New Dimensions Radio Interview β Part 4: Magic Of Mantras
Today, I will be sharing the last segment from my interview on New Dimensions Radio with host, Justine Willis Toms. We spent time today talking about the importance of connecting with our voice through singing or chanting mantras. I hope you enjoy the last part of our interview and am grateful you are spending time with me.
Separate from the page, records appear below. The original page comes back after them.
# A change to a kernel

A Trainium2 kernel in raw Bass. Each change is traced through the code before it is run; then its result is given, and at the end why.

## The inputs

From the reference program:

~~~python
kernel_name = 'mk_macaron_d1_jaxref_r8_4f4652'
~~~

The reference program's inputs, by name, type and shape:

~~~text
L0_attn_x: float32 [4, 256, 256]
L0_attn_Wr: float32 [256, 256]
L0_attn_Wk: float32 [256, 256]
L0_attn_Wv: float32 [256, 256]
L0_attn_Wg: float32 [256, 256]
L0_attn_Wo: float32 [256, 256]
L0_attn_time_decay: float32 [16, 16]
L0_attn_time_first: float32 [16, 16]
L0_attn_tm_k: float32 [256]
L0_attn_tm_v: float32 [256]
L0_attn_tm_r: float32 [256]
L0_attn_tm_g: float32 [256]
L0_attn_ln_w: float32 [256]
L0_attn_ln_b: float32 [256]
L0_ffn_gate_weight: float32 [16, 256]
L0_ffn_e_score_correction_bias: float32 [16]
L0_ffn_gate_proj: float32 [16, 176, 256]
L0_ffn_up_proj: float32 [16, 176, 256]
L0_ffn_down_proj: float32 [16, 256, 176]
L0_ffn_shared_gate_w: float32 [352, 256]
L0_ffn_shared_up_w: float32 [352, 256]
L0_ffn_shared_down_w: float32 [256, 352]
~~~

Thank you to Justine from New Dimensions Radio and Thank you to Chris Collins for his music.
Transcript
Hi,
I'm Shannon and happy you're joining me for the fourth and final segment of my interview for New Dimensions Radio with host Justine Willis-Toms.
In today's segment,
We explore the topic of bringing and creating healing in our lives by using our own voice to sing,
And more specifically,
Sing or chant mantras from many different faith traditions and practices.
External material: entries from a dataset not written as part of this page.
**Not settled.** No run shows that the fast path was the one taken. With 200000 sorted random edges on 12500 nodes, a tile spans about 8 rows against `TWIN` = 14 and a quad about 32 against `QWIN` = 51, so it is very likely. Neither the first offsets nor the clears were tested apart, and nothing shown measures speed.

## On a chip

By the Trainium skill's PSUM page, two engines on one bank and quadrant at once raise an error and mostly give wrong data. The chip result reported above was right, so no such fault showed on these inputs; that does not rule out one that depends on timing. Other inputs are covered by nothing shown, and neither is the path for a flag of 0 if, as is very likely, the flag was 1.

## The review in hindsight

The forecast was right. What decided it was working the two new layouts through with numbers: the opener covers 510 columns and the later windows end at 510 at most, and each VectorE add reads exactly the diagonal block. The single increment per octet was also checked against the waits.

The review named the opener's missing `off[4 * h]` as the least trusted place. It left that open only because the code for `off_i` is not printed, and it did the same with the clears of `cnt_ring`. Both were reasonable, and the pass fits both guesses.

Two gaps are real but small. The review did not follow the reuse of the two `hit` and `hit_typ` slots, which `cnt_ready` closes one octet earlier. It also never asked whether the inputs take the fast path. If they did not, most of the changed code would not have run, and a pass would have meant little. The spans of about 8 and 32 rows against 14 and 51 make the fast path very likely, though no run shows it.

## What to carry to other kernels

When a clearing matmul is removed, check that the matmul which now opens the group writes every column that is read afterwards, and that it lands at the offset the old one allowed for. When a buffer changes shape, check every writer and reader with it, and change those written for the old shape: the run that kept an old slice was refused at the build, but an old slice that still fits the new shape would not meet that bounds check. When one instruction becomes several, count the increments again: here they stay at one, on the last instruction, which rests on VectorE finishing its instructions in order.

I hope you enjoy the last part of this interview.
I'm here with Shannon Sullivan.
She's an interfaith spiritual teacher and we're talking about healing wounds from our ancestors and our own awakening.
And we were talking about the moon and singing to the moon.
And I'm thinking about the moon.
My husband and I,
When we lived up in on the hills of Hopland,
California on the side of a mountain with other,
Kind of back to the land.
That first summer,
We spent the whole summer sleeping outside.
Our friends moved our bed outside as a joke.
And we ended up sleeping all summer long because it doesn't rain in the summer,
Usually in California.
And so we were out there all the time.
And it was funny,
Our cat,
Penelope,
Penny,
We called her,
She wouldn't come with us outside.
She usually slept with us,
But she wouldn't come out with us,
Except when the moon was full.
How interesting.
Then she would come out.
She felt safe enough to come out in the full moon.
And she knew it was a full moon.
And that's when she'd follow us out and jump in bed with us,
Which was very interesting,
How she was connected to the cycle of the moon.
That's awesome.
Yeah,
It really is awesome.
And it just reminds me that in using chants and songs,
You bring in that from many traditions in your work.
Is that true?
Yes,
For 10 years,
I've sung with a group here in Tucson,
And it's run by Victor Shamas.
And he's a professor,
Or was,
He's retired,
But he's still a teacher,
Called Global Chant.
And the idea is the idea is meeting once a week,
And gathering as a group with people and bringing instruments in and these short chants from all over the world,
Native American traditions,
Celtic,
Jewish,
Christian,
Hindu,
Hawaiian,
Sufi,
Buddhist,
The idea is to honor spirit through song.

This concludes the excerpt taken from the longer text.